You can convert Java primitive types in the following ways:

  • Widening primitive conversions
  • A widening primitive conversion is done when you need to convert a primitive data type to a larger primitive type.

    int intVar = 154;
    long longVar = intVar;

    The above is possible because the smaller primitive value is placed into a wider container (larger type). The extra space ensures that no information is lost. 

    This can also be used to go from integer types to floating points:

    float floatVar = longVar;
    double doubleVar = floatVar;

  • Narrowing Primitive Conversions
  • Sometimes there is a need to store a larger value than the primitive type used in the variable declaration. This conversion can result in information loss since some bytes are shed in the process. This conversion is done by using a cast.

    int intVar = (int) doubleVar;
    byte byteVar = (byte) intVar;

  • Boxing/Unboxing Conversions
  • Converting a primitive data type into its equivalent Wrapper type is known as boxing. The opposite operation is known as unboxing.

    Integer theIntegerReference = intVar;
    int anotherIntVar = theIntegerReference;

  • String Conversions
  • All primitive data types can be converted to String using their wrapper classes, which override the toString() method:

    String stringVar = theIntegerReference.toString();

    If you need to go back, you need to use a parse method defined by the corresponding Wrapper class:

    byte  newByte   = Byte.parseByte(stringVar);
    short newShort  = Short.parseShort(stringVar);
    int   newInt    = Integer.parseInt(stringVar);
    long  newLong   = Long.parseLong(stringVar);
    float  newFloat  = Float.parseFloat(stringVar);
    double newDouble = Double.parseDouble(stringVar);
    boolean newBoolean = Boolean.parseBoolean(stringVar);

    There is an exception here for the char data type because a string is of a char sequence. To perform the conversion, you can use the charAt() of the String class:

    char newChar = stringVar.charAt(0);

    To learn more about primitive data type conversion, check out Java primitive conversions.


    In this guide, you learned about Java data types, what they are, and how they work through easy-to-understand code examples. There is a lot more to data types in Java, and the following helpful resources can help Java developers learn more:

    If you want to expand your knowledge about Java coding you can check out Java best practices as well as Java trends for 2021.

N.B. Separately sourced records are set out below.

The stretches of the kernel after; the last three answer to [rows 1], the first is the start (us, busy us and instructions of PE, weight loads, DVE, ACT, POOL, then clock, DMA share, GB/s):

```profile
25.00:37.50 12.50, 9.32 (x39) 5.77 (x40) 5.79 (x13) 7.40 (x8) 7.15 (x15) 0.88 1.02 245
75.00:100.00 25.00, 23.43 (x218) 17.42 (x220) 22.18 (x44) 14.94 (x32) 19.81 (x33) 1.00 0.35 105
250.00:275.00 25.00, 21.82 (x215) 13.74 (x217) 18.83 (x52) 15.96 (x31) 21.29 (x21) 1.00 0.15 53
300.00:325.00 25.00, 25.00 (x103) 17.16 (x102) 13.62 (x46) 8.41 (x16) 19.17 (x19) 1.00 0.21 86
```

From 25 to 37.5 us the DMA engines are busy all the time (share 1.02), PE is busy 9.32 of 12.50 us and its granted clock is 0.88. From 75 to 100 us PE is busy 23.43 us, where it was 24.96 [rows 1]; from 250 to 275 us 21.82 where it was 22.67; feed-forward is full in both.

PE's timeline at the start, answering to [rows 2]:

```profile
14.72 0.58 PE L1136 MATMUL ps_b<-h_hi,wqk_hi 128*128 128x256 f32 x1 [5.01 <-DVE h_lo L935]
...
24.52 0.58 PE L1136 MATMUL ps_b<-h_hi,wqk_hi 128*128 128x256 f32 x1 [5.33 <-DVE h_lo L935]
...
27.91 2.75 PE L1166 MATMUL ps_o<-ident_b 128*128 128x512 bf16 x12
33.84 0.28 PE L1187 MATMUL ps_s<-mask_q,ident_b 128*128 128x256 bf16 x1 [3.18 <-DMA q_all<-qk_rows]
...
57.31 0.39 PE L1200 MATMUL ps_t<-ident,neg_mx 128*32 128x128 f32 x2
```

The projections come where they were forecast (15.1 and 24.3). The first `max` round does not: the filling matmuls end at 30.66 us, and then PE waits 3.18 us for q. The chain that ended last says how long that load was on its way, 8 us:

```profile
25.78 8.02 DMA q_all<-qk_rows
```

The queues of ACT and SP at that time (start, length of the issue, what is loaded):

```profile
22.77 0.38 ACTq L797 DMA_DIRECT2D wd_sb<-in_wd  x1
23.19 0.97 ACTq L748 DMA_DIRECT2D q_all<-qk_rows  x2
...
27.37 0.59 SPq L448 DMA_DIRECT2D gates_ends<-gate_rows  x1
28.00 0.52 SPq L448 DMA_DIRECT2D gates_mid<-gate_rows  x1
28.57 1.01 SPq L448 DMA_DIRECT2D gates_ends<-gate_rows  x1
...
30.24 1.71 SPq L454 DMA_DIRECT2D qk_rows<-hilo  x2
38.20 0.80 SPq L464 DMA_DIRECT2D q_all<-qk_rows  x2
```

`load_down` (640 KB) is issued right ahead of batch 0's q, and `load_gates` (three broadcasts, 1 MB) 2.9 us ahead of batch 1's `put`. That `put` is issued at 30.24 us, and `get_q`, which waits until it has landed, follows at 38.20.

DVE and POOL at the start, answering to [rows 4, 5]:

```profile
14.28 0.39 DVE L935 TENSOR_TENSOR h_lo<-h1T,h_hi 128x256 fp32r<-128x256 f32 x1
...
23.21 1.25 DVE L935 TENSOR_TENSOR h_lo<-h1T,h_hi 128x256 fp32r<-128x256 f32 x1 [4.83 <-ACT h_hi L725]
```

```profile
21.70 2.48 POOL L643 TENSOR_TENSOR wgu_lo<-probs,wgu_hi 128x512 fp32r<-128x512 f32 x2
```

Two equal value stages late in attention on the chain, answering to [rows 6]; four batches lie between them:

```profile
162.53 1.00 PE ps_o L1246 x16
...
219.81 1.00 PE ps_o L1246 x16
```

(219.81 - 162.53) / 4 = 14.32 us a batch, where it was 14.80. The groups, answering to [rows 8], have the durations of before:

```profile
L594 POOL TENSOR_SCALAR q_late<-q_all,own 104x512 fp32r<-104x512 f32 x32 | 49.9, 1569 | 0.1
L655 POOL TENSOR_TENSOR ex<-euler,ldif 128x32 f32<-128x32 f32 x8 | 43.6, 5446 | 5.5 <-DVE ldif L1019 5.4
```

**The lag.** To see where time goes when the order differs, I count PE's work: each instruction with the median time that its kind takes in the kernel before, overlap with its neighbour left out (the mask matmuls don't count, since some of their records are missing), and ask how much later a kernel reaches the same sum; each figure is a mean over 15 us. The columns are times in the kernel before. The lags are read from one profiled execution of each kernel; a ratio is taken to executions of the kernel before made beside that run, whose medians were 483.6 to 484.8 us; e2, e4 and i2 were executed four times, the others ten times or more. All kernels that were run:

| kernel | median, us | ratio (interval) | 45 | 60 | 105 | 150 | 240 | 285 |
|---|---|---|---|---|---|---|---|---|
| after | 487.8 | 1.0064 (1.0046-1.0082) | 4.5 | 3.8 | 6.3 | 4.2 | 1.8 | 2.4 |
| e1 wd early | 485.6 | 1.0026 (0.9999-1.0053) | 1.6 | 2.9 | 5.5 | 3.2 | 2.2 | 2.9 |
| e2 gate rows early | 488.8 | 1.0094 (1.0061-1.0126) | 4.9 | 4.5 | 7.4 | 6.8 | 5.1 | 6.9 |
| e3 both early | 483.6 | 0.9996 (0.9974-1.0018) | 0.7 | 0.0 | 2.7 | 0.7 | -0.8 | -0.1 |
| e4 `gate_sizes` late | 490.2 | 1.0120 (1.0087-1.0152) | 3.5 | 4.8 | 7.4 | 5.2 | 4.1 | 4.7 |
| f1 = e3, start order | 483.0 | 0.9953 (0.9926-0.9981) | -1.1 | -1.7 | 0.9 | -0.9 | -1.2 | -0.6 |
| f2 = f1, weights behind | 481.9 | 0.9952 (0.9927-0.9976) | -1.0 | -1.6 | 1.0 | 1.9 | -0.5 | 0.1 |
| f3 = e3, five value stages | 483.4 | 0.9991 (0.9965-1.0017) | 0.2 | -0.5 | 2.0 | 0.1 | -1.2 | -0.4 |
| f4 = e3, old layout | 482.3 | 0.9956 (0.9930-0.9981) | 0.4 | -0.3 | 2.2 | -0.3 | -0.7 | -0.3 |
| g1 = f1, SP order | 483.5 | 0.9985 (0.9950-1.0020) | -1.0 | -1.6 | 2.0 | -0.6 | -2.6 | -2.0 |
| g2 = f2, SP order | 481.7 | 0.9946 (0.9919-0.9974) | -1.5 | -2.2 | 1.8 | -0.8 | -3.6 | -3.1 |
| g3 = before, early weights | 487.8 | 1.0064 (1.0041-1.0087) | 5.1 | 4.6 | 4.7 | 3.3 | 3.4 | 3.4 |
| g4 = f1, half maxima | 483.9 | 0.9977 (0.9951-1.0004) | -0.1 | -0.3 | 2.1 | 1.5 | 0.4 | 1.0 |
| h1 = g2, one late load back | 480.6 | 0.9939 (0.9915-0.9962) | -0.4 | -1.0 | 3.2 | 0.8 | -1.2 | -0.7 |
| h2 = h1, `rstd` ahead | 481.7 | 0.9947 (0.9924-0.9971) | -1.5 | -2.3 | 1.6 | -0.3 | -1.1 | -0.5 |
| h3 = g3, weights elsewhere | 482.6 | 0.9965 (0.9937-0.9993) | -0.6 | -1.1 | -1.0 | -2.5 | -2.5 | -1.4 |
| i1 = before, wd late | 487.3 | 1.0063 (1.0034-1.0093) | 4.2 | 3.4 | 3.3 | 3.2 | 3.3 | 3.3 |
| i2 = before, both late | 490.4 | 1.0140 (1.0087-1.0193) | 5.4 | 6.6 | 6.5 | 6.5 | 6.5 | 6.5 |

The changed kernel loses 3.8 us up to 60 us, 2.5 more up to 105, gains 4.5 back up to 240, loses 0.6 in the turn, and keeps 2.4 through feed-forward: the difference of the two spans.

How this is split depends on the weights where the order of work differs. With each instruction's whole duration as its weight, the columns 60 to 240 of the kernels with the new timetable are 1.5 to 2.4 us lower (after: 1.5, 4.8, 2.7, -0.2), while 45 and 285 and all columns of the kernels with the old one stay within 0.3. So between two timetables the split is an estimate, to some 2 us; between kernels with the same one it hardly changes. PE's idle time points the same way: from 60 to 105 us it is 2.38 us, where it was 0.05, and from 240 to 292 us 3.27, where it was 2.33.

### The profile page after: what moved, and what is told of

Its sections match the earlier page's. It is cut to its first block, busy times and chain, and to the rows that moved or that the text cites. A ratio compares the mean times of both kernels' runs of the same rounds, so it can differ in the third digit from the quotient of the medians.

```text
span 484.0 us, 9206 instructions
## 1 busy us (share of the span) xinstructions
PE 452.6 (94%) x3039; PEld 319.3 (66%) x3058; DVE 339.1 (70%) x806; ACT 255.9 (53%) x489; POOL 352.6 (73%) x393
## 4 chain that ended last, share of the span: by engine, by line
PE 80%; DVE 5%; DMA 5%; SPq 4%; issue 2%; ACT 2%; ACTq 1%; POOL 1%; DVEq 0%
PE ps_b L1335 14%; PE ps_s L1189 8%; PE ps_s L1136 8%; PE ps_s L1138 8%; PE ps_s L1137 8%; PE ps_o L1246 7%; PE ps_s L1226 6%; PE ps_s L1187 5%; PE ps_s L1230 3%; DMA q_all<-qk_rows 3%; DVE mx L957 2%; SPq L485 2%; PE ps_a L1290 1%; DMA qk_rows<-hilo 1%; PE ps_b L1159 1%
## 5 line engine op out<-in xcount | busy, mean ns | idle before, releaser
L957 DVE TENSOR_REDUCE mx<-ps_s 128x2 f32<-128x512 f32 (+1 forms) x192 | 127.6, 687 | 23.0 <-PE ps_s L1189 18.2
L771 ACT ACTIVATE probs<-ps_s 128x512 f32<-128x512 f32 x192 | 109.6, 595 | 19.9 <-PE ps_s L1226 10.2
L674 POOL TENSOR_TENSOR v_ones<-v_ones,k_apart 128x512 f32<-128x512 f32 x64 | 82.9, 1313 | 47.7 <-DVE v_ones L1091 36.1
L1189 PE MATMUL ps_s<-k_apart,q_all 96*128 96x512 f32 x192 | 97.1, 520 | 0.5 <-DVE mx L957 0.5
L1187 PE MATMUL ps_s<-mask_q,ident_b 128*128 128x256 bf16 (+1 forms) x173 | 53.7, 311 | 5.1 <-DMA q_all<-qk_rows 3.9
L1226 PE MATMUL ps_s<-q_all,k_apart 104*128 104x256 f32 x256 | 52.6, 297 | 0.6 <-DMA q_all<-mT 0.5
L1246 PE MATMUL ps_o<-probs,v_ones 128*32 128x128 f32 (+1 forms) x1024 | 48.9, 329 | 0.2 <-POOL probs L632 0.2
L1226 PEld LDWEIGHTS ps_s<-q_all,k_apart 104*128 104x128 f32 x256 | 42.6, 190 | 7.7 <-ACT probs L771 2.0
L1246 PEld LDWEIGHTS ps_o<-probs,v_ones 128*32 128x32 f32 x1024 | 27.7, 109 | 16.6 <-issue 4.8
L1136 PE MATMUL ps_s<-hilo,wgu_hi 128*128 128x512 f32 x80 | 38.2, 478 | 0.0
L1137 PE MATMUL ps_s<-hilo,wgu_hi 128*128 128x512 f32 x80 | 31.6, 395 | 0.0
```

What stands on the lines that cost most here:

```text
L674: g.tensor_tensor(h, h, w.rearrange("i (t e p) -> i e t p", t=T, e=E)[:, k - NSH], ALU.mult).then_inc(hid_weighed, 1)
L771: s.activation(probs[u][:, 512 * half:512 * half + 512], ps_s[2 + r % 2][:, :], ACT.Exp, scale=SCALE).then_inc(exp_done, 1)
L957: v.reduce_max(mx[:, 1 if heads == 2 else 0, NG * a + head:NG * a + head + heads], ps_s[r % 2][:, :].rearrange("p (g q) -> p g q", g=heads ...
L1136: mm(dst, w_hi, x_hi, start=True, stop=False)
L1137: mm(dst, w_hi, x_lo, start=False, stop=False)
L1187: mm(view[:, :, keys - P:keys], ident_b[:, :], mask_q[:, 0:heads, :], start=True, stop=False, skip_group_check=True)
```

    Q: How many data types in java are there?
    The data types in Java are either primitive, reference, or var type. The primitive data types are predefined in the Java programming language. The reference types are created by the programmer and are not defined by Java (except for String). And the var type is a local variable type inference introduced in Java 10.
    Q: How many primitive data types in java are there?
    In Java, there are 8 primitive data types: byte, short, int, long, float, double, boolean, and char. These data types serve as the basic building blocks of data manipulation in Java. Such types serve only one purpose — containing pure, simple values of a kind.
    Q: What java data type should be used for currency?
    BigDecimal. It is recommended you use BigDecimal, which has better precision than other floating-point types (float, double). BigDecimal is frequently used in banking and insurance production projects. Also, Java has a Currency class that represents the ISO 4217 currency codes.